Intorno a un articolo di Alex Ross sul Guardian
Tutto sta a metterla nei programmi, e suonarla bene
di Pietro Borgonovo
Direttore d'orchestra, direttore artistico GOG - Giovane Orchestra
Genovese
Le
riflessioni di Baricco e Ross sono interessanti e provocano ulteriori
riflessioni ampie e destinate ad aprire una sorta di affollata e contradittoria
assemblea tra esse medesime. Una fatica insopportabile! Un tema
coinvolgente per chi si occupa di organizzazione musicale ed è allo stesso tempo
impegnato come musicista, come interprete della musica, anche come interprete
della musica del suo tempo.
Credo che in
questi giorni tutti si siano resi conto dello scarso interesse della politica
generale nei confronti della musica non di consumo. Già l’appellativo cui sono
obbligato a ricorrere per farmi capire è bruttissimo. Perché quella musica, la
musica che ci avvolge ovunque, dalla metropolitana alla pubblicità, alla sala
d’attesa dove sarebbe bello il silenzio, viene definita di consumo? Secondo me
perché chiamandola così si certifica che non viene istruito il tentativo di
capire.
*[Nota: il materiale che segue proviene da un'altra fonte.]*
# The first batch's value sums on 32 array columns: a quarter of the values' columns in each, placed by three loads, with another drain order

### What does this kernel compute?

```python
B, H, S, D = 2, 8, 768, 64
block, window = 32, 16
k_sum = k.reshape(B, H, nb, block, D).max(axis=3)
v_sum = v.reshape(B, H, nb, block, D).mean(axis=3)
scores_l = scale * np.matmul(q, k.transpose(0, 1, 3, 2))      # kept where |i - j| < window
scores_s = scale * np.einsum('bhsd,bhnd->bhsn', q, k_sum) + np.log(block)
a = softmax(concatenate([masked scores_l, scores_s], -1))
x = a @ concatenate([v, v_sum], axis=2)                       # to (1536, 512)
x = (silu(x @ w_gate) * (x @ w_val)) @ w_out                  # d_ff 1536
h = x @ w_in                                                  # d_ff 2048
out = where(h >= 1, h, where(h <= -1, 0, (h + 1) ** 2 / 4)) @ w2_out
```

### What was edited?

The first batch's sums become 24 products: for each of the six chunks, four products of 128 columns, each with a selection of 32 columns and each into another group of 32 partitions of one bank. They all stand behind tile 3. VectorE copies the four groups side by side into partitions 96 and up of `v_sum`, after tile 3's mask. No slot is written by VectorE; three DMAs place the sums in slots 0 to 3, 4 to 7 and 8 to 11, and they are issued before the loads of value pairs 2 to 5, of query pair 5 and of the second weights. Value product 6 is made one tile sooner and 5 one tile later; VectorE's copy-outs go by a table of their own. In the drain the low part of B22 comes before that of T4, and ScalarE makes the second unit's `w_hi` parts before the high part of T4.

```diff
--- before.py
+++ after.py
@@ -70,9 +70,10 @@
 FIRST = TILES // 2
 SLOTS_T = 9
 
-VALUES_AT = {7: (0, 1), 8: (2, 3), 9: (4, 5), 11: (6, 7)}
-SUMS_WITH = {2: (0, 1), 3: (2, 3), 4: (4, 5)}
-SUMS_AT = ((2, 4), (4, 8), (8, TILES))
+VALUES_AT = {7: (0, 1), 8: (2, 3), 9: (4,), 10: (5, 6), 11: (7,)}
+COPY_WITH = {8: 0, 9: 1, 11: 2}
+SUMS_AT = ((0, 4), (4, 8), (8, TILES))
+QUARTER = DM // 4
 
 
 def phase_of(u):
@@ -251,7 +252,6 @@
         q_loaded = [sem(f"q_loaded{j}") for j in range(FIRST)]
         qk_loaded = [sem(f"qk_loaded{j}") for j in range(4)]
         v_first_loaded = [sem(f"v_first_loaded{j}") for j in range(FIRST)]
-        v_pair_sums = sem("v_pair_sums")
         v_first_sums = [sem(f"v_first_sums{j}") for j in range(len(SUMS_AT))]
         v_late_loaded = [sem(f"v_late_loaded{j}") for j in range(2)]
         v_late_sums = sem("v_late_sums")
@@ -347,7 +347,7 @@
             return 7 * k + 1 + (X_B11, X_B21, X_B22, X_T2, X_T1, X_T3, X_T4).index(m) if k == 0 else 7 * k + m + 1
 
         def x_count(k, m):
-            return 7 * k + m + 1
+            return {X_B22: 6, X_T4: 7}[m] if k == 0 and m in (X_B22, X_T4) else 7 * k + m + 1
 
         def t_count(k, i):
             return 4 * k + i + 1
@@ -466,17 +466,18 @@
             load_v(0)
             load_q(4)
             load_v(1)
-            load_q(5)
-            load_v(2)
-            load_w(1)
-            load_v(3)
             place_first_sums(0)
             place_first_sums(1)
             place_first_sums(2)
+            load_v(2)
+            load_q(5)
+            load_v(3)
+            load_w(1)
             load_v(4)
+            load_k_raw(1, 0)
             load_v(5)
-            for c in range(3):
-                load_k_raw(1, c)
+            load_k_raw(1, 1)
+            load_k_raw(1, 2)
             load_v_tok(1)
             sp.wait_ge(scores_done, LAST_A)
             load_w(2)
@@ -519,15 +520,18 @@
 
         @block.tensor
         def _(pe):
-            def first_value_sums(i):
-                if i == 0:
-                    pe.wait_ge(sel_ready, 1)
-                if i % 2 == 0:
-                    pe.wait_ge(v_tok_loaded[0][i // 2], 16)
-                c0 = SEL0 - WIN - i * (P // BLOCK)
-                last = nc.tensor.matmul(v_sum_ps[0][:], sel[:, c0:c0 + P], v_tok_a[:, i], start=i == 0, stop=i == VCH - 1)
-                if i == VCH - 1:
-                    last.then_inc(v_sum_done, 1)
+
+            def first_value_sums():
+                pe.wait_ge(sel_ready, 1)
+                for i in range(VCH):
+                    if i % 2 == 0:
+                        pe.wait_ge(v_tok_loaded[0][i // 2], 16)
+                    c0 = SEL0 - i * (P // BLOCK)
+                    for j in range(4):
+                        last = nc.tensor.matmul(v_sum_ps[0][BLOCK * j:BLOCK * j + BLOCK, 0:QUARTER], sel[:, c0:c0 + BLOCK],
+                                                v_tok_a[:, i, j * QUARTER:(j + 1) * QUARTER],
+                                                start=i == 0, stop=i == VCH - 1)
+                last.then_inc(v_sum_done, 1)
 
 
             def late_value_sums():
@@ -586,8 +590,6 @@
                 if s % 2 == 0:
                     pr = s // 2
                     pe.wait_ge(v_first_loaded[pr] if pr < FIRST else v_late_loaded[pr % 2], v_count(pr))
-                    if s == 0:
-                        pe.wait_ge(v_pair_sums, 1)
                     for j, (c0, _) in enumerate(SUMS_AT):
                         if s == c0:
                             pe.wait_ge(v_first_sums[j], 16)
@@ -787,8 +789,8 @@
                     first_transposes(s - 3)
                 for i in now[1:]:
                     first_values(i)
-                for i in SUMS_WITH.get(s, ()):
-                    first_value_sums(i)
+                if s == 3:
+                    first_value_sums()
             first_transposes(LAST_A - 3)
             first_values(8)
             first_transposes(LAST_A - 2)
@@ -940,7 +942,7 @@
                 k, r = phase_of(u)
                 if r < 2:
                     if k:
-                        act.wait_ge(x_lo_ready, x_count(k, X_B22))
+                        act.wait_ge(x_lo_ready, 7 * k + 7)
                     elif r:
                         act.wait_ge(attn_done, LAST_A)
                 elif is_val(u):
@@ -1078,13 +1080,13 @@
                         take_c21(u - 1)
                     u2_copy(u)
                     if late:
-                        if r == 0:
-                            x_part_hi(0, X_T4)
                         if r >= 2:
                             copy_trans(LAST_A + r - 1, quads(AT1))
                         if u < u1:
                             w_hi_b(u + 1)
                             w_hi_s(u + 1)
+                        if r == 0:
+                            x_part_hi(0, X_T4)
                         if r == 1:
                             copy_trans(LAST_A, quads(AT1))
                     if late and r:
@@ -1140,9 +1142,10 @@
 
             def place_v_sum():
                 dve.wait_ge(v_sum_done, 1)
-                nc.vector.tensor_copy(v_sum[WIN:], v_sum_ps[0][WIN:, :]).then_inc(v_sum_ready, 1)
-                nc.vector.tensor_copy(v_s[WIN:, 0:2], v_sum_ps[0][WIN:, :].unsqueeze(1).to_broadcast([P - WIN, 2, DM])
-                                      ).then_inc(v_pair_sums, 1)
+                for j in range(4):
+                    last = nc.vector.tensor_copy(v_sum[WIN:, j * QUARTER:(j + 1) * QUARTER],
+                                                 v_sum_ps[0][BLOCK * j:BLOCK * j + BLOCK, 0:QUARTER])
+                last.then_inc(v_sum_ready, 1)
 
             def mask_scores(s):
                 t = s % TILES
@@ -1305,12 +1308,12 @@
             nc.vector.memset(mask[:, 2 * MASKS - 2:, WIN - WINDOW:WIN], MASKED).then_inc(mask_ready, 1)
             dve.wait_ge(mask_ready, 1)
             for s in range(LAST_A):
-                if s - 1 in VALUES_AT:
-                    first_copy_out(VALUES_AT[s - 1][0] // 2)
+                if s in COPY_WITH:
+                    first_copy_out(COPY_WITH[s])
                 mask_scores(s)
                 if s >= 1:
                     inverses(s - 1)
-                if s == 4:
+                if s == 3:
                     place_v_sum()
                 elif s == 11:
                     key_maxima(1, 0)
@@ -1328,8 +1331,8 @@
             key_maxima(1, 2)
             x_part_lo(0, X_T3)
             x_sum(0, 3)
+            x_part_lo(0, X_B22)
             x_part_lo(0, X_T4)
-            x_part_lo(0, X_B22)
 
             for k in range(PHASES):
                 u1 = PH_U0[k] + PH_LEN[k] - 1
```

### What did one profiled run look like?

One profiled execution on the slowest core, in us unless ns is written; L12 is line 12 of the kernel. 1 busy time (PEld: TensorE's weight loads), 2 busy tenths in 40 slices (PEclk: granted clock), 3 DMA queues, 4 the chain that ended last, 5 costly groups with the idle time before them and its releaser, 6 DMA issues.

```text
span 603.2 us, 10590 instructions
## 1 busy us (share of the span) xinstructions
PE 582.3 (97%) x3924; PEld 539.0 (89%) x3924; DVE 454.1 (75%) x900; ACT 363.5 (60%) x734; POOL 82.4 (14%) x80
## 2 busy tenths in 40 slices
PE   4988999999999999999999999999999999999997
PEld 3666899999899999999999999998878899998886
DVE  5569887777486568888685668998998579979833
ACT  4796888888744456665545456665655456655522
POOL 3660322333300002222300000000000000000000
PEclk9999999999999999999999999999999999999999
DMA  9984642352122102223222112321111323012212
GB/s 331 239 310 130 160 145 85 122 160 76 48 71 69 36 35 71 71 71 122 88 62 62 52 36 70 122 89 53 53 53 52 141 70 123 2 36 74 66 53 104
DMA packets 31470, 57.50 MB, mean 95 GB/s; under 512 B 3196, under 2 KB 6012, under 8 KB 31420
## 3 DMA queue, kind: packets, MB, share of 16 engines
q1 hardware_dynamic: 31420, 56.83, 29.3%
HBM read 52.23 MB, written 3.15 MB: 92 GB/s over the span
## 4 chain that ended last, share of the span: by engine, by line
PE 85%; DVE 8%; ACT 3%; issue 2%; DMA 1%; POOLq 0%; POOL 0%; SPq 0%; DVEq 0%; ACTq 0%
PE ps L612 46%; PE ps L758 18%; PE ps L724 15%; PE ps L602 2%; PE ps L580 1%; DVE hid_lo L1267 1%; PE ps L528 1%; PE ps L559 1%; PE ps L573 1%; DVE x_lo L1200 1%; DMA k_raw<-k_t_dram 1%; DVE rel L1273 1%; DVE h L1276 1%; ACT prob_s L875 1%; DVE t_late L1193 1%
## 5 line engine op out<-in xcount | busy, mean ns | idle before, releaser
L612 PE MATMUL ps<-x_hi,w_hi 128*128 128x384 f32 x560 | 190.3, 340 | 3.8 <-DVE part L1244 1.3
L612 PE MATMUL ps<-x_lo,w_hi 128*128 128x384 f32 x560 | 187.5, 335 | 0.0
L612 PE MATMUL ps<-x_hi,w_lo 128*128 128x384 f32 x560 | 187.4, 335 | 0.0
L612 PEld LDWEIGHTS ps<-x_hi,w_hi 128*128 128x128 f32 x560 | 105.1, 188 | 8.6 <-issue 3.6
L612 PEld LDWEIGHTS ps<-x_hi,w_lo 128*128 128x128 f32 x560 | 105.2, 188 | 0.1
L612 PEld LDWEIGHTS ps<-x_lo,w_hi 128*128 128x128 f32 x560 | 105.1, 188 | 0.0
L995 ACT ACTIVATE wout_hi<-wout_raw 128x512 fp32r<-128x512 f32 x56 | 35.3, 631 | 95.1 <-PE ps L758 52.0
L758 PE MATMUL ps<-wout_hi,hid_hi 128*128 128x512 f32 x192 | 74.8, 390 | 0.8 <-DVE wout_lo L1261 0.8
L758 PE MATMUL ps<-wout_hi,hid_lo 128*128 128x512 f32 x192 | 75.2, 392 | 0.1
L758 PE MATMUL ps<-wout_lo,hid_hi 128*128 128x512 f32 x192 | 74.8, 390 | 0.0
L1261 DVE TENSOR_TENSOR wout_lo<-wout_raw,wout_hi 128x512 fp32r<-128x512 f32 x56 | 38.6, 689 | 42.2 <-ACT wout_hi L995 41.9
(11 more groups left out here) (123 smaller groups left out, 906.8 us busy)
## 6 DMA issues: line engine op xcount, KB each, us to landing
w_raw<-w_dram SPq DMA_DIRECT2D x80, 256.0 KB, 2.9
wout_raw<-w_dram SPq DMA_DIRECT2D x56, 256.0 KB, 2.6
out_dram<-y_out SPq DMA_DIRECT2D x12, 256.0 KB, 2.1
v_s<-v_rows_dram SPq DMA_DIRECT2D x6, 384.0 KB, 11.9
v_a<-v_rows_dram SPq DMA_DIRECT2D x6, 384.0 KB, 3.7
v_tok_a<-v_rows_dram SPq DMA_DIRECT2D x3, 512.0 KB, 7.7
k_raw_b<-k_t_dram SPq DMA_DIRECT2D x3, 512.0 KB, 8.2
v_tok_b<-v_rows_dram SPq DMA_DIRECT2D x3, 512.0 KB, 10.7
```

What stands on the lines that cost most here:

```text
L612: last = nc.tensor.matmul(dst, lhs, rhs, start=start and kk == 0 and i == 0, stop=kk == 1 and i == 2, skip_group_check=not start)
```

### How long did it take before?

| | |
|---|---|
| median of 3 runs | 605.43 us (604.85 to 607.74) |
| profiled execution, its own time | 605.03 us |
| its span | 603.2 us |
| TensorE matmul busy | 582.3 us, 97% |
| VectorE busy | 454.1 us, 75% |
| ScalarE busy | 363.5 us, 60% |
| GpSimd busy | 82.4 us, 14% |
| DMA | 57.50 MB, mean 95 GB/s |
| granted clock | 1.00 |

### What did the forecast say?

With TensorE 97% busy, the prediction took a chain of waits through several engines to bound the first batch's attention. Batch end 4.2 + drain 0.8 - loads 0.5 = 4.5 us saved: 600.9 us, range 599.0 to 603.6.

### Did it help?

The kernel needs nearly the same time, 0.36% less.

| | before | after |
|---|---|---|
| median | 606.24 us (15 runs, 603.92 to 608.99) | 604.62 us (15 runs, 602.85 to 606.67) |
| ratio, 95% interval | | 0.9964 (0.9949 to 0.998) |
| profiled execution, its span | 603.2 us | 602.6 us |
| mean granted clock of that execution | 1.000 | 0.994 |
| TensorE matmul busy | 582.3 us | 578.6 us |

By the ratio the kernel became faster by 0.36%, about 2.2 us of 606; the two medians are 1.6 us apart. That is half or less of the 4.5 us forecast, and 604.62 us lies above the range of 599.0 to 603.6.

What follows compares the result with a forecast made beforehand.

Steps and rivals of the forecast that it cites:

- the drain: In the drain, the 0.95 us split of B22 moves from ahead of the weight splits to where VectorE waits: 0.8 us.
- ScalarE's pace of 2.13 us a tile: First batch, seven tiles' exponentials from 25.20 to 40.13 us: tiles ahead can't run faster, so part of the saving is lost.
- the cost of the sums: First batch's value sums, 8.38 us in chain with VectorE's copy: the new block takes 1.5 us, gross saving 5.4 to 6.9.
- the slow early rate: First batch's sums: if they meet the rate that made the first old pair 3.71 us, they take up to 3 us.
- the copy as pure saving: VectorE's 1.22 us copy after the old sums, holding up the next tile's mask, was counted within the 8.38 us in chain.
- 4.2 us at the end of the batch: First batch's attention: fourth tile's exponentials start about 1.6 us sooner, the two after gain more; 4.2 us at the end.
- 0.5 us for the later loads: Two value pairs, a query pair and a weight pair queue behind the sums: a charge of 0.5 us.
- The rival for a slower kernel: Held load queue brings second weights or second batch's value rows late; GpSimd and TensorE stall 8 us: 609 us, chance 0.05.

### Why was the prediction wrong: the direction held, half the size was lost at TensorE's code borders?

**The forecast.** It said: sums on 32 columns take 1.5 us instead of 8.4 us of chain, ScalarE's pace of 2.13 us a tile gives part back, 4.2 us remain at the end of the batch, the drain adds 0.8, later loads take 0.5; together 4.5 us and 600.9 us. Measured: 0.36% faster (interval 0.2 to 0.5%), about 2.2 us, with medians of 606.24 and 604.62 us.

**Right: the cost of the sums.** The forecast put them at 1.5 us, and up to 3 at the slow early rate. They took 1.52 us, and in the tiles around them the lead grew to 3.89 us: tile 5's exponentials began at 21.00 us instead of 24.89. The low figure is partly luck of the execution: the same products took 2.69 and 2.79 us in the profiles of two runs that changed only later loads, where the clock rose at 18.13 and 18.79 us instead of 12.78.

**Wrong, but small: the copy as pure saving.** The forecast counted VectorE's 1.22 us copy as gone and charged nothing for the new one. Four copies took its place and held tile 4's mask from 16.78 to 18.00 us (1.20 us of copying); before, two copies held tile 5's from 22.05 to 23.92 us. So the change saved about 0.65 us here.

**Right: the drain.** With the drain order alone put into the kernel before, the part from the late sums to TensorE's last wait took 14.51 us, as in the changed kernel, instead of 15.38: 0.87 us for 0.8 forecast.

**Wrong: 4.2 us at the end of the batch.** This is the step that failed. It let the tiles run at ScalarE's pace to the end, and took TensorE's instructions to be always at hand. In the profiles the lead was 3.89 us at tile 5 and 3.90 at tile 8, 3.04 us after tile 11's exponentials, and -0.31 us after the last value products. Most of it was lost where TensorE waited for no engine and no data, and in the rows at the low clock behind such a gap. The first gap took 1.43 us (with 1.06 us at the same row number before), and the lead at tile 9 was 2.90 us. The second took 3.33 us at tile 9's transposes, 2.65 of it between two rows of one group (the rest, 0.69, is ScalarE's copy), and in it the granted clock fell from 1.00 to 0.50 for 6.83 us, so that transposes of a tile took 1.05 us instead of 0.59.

Si consuma e basta. Mentre la cosidetta musica colta va capita. Molte
volte sono stato avvicinato da abbonati o spettatori delle sale da concerto che
mi dichiaravano di non capire la musica composta dopo Debussy o, in casi più
estremi, dopo Beethoven. Ho sempre risposto loro che erano fortunati perché io
non capivo nemmeno Debussy o nemmeno Beethoven a seconda del caso. E non
scherzavo. Non ho mai conosciuto un lettore di Dostoevskij che dichiarasse di
non capire l’autore sebbene avesse sentito il dovere di rileggere chissà quante
volte le prime pagine per riconoscere gli stessi personaggi chiamati dall’autore
ogni volta con un diminutivo diverso. Ma per la musica bisogna capire. Non posso
continuare su questa strada perché potrebbe diventare un argomento noiosissimo e
improduttivo, oltre che polemico. A me sembra che ci sia solo bisogno di
ascoltare la musica. Con la musica non si interagisce, come oggi si “deve”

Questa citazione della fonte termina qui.